● EXERCISE PROMPT
Exactly reproduce each record listed below.

─── EXTRACTED ENTRIES

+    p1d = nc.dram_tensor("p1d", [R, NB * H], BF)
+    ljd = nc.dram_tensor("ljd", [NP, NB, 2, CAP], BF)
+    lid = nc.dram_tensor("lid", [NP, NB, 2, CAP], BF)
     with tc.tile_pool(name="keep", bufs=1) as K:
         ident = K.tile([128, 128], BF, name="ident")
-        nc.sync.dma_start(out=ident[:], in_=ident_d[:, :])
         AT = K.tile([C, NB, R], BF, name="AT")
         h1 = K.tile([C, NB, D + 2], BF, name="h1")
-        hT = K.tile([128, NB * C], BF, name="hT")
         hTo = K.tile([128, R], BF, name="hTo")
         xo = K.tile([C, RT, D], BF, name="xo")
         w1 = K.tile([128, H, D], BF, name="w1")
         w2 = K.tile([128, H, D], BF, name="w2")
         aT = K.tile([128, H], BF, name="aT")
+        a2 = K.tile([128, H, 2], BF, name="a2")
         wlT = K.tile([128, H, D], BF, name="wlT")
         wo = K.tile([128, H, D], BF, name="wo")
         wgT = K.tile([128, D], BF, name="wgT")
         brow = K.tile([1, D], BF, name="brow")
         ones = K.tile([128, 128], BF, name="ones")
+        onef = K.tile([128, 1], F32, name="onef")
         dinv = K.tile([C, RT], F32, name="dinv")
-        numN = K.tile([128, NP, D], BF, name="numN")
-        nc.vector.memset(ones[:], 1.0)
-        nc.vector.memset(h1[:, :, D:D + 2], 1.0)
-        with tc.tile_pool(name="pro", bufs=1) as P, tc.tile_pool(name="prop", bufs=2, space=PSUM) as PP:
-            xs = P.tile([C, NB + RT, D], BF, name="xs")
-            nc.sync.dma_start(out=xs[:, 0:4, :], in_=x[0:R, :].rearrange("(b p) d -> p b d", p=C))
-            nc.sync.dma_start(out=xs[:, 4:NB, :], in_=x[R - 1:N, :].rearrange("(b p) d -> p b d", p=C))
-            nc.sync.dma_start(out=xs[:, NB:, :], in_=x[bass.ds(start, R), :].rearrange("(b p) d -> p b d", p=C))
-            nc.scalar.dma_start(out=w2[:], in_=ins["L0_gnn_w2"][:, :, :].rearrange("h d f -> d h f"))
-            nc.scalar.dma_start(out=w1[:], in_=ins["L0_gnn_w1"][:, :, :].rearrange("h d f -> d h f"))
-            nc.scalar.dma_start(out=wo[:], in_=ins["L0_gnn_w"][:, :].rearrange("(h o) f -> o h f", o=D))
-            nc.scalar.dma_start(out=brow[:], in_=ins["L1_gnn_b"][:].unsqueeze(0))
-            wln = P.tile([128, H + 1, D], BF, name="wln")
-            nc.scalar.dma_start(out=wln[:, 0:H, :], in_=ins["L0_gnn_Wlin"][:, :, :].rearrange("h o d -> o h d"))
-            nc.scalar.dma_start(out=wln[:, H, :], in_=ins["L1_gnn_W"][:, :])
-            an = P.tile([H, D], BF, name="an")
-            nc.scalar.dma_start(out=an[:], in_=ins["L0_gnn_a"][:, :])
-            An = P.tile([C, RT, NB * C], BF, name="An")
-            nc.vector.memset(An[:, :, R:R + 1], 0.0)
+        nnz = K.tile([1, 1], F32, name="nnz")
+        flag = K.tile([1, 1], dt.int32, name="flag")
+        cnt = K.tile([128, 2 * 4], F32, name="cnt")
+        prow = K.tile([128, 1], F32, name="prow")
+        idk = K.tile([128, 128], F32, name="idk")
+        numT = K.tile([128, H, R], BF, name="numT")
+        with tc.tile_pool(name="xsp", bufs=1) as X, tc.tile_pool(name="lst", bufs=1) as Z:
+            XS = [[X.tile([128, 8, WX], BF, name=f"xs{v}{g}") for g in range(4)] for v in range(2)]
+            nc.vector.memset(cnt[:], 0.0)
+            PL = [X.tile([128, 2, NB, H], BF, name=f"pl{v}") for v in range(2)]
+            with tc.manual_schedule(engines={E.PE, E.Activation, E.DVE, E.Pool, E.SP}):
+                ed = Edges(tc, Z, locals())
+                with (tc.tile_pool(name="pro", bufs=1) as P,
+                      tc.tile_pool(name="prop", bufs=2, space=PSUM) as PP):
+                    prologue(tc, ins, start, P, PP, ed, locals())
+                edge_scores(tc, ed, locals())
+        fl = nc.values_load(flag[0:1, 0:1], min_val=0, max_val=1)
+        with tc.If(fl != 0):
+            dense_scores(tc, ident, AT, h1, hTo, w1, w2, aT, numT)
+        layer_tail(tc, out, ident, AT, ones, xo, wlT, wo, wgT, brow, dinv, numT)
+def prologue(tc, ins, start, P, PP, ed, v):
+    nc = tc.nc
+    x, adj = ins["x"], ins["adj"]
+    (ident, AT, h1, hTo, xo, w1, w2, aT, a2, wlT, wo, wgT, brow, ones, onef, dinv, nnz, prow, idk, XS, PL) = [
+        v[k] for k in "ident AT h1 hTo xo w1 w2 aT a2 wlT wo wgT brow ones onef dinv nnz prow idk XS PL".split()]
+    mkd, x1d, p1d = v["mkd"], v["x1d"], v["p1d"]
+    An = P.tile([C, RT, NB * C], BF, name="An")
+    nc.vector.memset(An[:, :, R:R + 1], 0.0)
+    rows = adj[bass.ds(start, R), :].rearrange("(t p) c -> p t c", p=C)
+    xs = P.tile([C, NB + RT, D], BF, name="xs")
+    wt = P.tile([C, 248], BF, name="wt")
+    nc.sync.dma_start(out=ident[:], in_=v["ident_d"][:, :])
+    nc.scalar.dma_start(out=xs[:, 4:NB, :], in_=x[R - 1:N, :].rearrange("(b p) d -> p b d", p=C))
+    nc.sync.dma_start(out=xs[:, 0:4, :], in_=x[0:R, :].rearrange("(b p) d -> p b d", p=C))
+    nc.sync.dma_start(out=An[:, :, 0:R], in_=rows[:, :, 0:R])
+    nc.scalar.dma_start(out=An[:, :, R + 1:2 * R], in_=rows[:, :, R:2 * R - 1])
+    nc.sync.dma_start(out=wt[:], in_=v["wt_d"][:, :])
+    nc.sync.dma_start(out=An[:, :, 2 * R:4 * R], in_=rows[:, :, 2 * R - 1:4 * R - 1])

──────

● RESULT OF THE TASK
+    p1d = nc.dram_tensor("p1d", [R, NB * H], BF)
+    ljd = nc.dram_tensor("ljd", [NP, NB, 2, CAP], BF)
+    lid = nc.dram_tensor("lid", [NP, NB, 2, CAP], BF)
     with tc.tile_pool(name="keep", bufs=1) as K:
         ident = K.tile([128, 128], BF, name="ident")
-        nc.sync.dma_start(out=ident[:], in_=ident_d[:, :])
         AT = K.tile([C, NB, R], BF, name="AT")
         h1 = K.tile([C, NB, D + 2], BF, name="h1")
-        hT = K.tile([128, NB * C], BF, name="hT")
         hTo = K.tile([128, R], BF, name="hTo")
         xo = K.tile([C, RT, D], BF, name="xo")
         w1 = K.tile([128, H, D], BF, name="w1")
         w2 = K.tile([128, H, D], BF, name="w2")
         aT = K.tile([128, H], BF, name="aT")
+        a2 = K.tile([128, H, 2], BF, name="a2")
         wlT = K.tile([128, H, D], BF, name="wlT")
         wo = K.tile([128, H, D], BF, name="wo")
         wgT = K.tile([128, D], BF, name="wgT")
         brow = K.tile([1, D], BF, name="brow")
         ones = K.tile([128, 128], BF, name="ones")
+        onef = K.tile([128, 1], F32, name="onef")
         dinv = K.tile([C, RT], F32, name="dinv")
-        numN = K.tile([128, NP, D], BF, name="numN")
-        nc.vector.memset(ones[:], 1.0)
-        nc.vector.memset(h1[:, :, D:D + 2], 1.0)
-        with tc.tile_pool(name="pro", bufs=1) as P, tc.tile_pool(name="prop", bufs=2, space=PSUM) as PP:
-            xs = P.tile([C, NB + RT, D], BF, name="xs")
-            nc.sync.dma_start(out=xs[:, 0:4, :], in_=x[0:R, :].rearrange("(b p) d -> p b d", p=C))
-            nc.sync.dma_start(out=xs[:, 4:NB, :], in_=x[R - 1:N, :].rearrange("(b p) d -> p b d", p=C))
-            nc.sync.dma_start(out=xs[:, NB:, :], in_=x[bass.ds(start, R), :].rearrange("(b p) d -> p b d", p=C))
-            nc.scalar.dma_start(out=w2[:], in_=ins["L0_gnn_w2"][:, :, :].rearrange("h d f -> d h f"))
-            nc.scalar.dma_start(out=w1[:], in_=ins["L0_gnn_w1"][:, :, :].rearrange("h d f -> d h f"))
-            nc.scalar.dma_start(out=wo[:], in_=ins["L0_gnn_w"][:, :].rearrange("(h o) f -> o h f", o=D))
-            nc.scalar.dma_start(out=brow[:], in_=ins["L1_gnn_b"][:].unsqueeze(0))
-            wln = P.tile([128, H + 1, D], BF, name="wln")
-            nc.scalar.dma_start(out=wln[:, 0:H, :], in_=ins["L0_gnn_Wlin"][:, :, :].rearrange("h o d -> o h d"))
-            nc.scalar.dma_start(out=wln[:, H, :], in_=ins["L1_gnn_W"][:, :])
-            an = P.tile([H, D], BF, name="an")
-            nc.scalar.dma_start(out=an[:], in_=ins["L0_gnn_a"][:, :])
-            An = P.tile([C, RT, NB * C], BF, name="An")
-            nc.vector.memset(An[:, :, R:R + 1], 0.0)
+        nnz = K.tile([1, 1], F32, name="nnz")
+        flag = K.tile([1, 1], dt.int32, name="flag")
+        cnt = K.tile([128, 2 * 4], F32, name="cnt")
+        prow = K.tile([128, 1], F32, name="prow")
+        idk = K.tile([128, 128], F32, name="idk")
+        numT = K.tile([128, H, R], BF, name="numT")
+        with tc.tile_pool(name="xsp", bufs=1) as X, tc.tile_pool(name="lst", bufs=1) as Z:
+            XS = [[X.tile([128, 8, WX], BF, name=f"xs{v}{g}") for g in range(4)] for v in range(2)]
+            nc.vector.memset(cnt[:], 0.0)
+            PL = [X.tile([128, 2, NB, H], BF, name=f"pl{v}") for v in range(2)]
+            with tc.manual_schedule(engines={E.PE, E.Activation, E.DVE, E.Pool, E.SP}):
+                ed = Edges(tc, Z, locals())
+                with (tc.tile_pool(name="pro", bufs=1) as P,
+                      tc.tile_pool(name="prop", bufs=2, space=PSUM) as PP):
+                    prologue(tc, ins, start, P, PP, ed, locals())
+                edge_scores(tc, ed, locals())
+        fl = nc.values_load(flag[0:1, 0:1], min_val=0, max_val=1)
+        with tc.If(fl != 0):
+            dense_scores(tc, ident, AT, h1, hTo, w1, w2, aT, numT)
+        layer_tail(tc, out, ident, AT, ones, xo, wlT, wo, wgT, brow, dinv, numT)
+def prologue(tc, ins, start, P, PP, ed, v):
+    nc = tc.nc
+    x, adj = ins["x"], ins["adj"]
+    (ident, AT, h1, hTo, xo, w1, w2, aT, a2, wlT, wo, wgT, brow, ones, onef, dinv, nnz, prow, idk, XS, PL) = [
+        v[k] for k in "ident AT h1 hTo xo w1 w2 aT a2 wlT wo wgT brow ones onef dinv nnz prow idk XS PL".split()]
+    mkd, x1d, p1d = v["mkd"], v["x1d"], v["p1d"]
+    An = P.tile([C, RT, NB * C], BF, name="An")
+    nc.vector.memset(An[:, :, R:R + 1], 0.0)
+    rows = adj[bass.ds(start, R), :].rearrange("(t p) c -> p t c", p=C)
+    xs = P.tile([C, NB + RT, D], BF, name="xs")
+    wt = P.tile([C, 248], BF, name="wt")
+    nc.sync.dma_start(out=ident[:], in_=v["ident_d"][:, :])
+    nc.scalar.dma_start(out=xs[:, 4:NB, :], in_=x[R - 1:N, :].rearrange("(b p) d -> p b d", p=C))
+    nc.sync.dma_start(out=xs[:, 0:4, :], in_=x[0:R, :].rearrange("(b p) d -> p b d", p=C))
+    nc.sync.dma_start(out=An[:, :, 0:R], in_=rows[:, :, 0:R])
+    nc.scalar.dma_start(out=An[:, :, R + 1:2 * R], in_=rows[:, :, R:2 * R - 1])
+    nc.sync.dma_start(out=wt[:], in_=v["wt_d"][:, :])
+    nc.sync.dma_start(out=An[:, :, 2 * R:4 * R], in_=rows[:, :, 2 * R - 1:4 * R - 1])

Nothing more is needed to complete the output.